Volume 13, Number 6, 2018
Mathematical modelling in combustion sciences
|Number of page(s)||12|
|Published online||27 September 2018|
On the route to extinction in non-adiabatic flames from competitive exothermic reactions
Applied and Industrial Mathematics (AIM) Research Group, School of Physical, Environmental and Mathematical Sciences, University of New South Wales at the Australian Defence Force Academy,
* Corresponding author: email@example.com
Accepted: 21 June 2018
We consider non-adiabatic combustion waves arising from two-step competitive exothermic reaction schemes.

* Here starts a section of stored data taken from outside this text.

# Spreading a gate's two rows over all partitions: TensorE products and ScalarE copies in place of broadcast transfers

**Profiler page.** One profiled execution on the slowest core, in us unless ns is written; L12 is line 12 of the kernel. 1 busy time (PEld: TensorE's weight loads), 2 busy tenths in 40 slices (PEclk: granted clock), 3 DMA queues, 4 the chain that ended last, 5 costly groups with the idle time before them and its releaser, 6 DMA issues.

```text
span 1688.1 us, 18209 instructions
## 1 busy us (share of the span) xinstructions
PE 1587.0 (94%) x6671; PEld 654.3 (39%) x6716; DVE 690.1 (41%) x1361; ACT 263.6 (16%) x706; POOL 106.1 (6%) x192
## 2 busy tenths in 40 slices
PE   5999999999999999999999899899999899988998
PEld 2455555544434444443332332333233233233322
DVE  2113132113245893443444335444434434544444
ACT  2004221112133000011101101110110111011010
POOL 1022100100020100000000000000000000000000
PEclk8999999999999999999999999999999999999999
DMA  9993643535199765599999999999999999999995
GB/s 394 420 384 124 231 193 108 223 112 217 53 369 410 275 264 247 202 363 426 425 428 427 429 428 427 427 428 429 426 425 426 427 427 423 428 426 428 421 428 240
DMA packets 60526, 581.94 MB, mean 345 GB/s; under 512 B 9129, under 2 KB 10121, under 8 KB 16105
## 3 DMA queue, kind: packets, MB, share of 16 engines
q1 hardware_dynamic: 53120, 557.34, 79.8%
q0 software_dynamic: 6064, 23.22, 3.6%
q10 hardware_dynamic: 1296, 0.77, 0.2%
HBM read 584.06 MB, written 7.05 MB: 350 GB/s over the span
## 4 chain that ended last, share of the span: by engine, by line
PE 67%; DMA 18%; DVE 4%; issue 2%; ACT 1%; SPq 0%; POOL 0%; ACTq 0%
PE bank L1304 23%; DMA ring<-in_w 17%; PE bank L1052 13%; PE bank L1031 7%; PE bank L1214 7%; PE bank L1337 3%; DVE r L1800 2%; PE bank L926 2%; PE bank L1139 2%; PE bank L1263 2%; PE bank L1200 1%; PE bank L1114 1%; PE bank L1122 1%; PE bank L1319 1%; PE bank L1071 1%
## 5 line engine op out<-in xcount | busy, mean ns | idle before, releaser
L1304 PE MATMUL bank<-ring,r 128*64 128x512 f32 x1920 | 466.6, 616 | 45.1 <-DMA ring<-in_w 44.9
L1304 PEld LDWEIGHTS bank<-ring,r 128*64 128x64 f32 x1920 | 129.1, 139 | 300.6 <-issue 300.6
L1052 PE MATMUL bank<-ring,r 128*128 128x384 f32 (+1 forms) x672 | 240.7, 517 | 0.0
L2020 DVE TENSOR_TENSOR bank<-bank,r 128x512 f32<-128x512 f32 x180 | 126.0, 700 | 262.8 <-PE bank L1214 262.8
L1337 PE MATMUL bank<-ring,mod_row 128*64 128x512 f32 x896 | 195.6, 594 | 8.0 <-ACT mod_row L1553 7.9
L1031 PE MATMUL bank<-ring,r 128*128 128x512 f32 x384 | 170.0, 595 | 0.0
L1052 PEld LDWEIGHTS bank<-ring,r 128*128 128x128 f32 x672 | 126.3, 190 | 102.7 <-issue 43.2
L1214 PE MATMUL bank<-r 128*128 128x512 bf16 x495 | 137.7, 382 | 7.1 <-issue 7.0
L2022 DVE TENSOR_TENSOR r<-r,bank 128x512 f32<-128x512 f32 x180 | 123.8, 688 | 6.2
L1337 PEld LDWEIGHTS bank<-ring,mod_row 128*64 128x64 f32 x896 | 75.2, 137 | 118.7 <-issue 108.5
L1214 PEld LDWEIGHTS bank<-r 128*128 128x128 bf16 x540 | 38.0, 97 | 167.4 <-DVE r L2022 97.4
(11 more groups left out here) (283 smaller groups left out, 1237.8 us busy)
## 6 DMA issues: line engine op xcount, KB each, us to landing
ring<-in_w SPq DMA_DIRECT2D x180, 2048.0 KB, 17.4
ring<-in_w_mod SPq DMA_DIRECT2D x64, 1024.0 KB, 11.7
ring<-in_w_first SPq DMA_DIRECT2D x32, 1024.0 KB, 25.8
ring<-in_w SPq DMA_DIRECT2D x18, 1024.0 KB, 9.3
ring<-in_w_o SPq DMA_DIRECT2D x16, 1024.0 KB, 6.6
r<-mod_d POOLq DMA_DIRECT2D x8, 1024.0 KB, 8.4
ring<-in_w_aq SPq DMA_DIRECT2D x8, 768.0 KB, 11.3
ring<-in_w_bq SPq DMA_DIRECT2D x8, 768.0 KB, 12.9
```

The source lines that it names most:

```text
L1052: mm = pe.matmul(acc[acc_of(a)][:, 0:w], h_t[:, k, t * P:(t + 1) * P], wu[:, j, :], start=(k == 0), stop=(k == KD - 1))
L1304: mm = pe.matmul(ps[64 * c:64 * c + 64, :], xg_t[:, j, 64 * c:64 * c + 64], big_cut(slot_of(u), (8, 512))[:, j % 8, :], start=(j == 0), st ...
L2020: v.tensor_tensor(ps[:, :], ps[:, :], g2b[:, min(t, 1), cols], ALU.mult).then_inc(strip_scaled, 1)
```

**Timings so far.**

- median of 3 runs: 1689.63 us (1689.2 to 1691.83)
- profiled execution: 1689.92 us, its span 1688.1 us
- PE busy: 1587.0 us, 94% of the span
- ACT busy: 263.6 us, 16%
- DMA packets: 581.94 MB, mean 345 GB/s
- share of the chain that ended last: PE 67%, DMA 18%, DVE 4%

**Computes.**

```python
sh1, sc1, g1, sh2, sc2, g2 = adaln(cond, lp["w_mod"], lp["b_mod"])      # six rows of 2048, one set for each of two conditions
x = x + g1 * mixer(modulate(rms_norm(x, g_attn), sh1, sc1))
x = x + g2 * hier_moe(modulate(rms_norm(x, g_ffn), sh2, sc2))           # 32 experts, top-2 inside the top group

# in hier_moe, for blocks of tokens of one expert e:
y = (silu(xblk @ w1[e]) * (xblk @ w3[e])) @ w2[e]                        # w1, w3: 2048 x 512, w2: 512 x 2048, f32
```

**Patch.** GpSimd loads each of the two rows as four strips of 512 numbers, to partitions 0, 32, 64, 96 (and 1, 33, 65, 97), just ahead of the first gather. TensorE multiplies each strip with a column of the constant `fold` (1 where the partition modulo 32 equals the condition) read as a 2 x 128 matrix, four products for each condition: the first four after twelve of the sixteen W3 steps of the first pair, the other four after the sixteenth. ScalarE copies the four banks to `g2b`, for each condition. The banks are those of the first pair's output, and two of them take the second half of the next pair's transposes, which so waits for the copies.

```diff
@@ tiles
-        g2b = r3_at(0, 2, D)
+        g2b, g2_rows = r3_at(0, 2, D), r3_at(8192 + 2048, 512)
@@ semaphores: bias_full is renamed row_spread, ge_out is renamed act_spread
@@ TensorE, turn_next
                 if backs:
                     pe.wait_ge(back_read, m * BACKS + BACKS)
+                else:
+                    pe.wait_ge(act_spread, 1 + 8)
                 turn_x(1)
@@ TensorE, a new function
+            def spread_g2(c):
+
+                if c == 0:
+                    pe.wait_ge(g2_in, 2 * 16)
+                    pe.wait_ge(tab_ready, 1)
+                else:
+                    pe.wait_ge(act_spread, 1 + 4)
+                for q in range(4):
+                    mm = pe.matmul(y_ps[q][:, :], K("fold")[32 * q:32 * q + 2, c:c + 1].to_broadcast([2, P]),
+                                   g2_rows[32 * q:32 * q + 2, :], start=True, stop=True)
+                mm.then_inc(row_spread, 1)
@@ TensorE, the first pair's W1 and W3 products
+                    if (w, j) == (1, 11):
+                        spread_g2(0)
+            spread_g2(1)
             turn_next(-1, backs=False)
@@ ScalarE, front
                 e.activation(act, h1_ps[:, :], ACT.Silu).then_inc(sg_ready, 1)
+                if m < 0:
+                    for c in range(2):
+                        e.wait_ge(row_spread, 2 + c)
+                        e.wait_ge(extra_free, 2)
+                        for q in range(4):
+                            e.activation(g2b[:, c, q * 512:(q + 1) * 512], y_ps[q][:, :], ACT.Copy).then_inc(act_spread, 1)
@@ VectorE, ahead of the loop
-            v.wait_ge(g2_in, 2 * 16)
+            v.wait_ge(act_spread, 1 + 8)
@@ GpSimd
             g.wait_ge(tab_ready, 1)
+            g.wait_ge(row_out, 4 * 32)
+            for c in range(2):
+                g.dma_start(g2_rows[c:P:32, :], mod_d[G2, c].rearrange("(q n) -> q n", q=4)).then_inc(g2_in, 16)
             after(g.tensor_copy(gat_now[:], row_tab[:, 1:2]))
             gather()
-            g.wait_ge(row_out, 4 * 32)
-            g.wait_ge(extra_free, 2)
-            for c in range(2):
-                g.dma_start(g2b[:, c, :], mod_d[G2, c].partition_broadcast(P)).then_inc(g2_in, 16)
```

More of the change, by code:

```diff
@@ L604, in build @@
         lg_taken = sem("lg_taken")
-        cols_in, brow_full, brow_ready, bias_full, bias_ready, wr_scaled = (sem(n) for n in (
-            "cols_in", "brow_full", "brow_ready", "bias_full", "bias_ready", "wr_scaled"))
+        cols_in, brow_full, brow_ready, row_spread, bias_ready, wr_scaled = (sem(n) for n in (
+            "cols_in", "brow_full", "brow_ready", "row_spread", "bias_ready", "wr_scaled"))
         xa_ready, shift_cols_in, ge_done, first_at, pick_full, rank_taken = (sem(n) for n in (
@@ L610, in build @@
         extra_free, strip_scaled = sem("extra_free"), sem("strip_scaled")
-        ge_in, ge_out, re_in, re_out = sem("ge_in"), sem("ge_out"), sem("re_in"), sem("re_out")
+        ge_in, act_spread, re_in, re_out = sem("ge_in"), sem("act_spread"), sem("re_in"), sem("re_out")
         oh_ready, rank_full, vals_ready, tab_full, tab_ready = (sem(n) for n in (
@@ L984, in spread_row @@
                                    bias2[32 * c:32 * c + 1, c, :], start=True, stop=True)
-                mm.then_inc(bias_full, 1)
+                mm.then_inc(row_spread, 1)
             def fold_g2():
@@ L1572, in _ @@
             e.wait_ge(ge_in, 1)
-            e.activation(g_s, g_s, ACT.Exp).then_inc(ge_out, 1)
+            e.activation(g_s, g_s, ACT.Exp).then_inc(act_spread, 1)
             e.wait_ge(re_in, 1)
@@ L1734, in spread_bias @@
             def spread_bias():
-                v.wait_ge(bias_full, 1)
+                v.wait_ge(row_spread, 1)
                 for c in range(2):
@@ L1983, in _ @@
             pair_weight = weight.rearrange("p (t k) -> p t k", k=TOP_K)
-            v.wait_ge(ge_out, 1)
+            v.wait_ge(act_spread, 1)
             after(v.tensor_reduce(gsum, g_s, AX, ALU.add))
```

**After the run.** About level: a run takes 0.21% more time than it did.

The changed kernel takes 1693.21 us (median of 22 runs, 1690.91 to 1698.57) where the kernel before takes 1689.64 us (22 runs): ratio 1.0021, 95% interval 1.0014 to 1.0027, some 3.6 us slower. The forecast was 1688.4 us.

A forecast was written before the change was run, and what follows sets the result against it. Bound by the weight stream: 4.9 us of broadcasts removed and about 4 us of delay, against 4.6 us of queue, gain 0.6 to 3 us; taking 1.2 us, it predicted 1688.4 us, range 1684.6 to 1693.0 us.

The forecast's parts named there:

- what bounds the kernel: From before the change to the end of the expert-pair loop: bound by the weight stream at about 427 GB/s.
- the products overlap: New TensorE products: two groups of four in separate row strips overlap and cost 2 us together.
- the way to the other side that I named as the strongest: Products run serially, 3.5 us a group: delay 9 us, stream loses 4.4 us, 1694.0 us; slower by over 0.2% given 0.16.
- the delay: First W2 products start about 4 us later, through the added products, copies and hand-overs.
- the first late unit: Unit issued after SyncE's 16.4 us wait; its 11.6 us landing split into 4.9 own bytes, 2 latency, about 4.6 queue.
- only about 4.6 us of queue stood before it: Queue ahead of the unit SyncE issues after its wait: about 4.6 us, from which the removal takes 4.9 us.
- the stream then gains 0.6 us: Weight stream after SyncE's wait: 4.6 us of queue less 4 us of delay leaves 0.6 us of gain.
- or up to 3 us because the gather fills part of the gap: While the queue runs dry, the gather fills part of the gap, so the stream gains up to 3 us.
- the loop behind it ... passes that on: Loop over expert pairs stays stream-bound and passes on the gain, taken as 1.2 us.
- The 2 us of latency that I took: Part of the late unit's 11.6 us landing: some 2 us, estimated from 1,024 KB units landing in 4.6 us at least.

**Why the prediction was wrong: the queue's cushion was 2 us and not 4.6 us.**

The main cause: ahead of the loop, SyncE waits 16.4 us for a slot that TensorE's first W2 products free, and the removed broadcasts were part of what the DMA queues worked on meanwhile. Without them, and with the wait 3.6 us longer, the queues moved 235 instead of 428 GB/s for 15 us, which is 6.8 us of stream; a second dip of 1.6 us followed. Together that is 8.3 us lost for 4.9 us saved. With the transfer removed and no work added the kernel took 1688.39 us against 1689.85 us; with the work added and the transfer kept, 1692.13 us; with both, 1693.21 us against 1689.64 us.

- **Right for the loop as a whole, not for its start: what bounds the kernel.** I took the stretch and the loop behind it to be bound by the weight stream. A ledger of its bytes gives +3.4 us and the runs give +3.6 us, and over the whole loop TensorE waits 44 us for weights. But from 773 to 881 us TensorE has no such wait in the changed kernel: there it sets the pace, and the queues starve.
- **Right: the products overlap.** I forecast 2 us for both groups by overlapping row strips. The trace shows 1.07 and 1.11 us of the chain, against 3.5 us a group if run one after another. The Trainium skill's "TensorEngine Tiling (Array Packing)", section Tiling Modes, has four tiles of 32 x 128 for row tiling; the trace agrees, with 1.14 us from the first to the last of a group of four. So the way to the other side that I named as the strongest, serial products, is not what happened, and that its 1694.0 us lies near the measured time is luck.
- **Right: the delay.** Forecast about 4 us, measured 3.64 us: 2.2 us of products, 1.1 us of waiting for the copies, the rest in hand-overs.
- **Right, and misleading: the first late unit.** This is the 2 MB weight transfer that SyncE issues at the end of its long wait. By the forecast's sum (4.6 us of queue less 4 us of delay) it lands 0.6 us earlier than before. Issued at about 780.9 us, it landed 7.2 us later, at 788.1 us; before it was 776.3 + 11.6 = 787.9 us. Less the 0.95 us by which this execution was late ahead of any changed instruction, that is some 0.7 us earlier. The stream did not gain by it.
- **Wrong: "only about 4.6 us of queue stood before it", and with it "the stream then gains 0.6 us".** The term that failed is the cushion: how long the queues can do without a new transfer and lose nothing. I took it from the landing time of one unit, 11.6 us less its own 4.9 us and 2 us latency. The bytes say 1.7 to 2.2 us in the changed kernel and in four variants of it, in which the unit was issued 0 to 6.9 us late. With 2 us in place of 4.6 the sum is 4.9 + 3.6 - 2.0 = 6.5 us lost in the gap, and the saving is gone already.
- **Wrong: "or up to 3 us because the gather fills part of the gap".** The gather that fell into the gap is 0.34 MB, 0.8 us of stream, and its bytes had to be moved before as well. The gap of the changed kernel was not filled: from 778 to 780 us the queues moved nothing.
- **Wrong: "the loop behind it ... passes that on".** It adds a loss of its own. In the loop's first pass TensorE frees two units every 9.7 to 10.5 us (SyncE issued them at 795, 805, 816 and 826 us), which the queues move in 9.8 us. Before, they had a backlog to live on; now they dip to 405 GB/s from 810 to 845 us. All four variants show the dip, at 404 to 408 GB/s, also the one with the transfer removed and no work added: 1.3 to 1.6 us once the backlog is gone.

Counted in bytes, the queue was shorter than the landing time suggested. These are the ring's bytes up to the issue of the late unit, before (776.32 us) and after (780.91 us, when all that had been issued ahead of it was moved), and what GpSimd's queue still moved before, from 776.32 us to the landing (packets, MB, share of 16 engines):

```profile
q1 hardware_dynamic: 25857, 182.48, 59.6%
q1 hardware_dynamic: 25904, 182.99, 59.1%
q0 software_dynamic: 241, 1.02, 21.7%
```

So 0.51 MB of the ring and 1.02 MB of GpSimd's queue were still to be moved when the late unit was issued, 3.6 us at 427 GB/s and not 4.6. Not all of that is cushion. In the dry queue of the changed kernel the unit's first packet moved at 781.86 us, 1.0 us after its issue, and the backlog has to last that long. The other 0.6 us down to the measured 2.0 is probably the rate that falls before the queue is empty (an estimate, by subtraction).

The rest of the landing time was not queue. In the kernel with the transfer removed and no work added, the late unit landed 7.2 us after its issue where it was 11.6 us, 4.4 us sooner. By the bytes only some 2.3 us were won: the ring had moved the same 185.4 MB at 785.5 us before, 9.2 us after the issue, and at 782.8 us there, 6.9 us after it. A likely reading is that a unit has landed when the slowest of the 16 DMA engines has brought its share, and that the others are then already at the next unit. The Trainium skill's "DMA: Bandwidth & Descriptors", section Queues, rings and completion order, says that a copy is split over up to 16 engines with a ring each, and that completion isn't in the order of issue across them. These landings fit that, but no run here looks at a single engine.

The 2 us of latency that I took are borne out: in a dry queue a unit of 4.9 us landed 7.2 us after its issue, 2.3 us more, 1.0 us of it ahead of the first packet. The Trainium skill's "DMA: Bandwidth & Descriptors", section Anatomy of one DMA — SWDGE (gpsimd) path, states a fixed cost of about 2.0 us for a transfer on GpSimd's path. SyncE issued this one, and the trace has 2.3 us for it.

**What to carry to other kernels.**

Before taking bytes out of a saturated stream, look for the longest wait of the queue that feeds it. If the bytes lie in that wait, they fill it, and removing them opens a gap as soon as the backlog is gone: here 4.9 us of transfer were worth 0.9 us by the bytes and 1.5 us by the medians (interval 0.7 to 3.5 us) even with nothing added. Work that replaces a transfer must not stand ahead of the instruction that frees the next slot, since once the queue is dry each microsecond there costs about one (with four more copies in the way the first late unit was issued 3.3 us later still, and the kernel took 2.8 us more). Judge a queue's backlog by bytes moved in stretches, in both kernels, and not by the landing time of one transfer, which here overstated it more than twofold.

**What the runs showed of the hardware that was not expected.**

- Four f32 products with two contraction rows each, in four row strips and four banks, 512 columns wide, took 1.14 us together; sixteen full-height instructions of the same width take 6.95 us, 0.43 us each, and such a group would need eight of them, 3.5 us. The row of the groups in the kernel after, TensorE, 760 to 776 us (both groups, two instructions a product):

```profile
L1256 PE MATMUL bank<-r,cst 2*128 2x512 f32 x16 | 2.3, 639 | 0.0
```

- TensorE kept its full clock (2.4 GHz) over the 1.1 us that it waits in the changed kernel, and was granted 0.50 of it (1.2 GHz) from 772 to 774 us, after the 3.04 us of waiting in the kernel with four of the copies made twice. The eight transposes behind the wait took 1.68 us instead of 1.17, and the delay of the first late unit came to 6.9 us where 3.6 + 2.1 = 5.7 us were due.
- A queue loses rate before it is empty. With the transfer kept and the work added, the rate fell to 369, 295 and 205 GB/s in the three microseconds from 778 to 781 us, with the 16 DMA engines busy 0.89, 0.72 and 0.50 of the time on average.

A numerical method is employed to study the behaviour of this system and we show that the inclusion of heat loss can lead to a period-doubling route to the termination of the propagating flame front. The nature of oscillations becomes more complex with increasing loss of heat until the system can no longer sustain a propagating front. In other words, beyond some critical value of heat loss, extinction of the combustion reaction would occur. For the non-adiabatic case, particularly close to the extinction threshold, large excursions in temperature and wave speed above those observed for the adiabatic case can occur. Such behaviour close to extinction may have implications for safety or industrial processes.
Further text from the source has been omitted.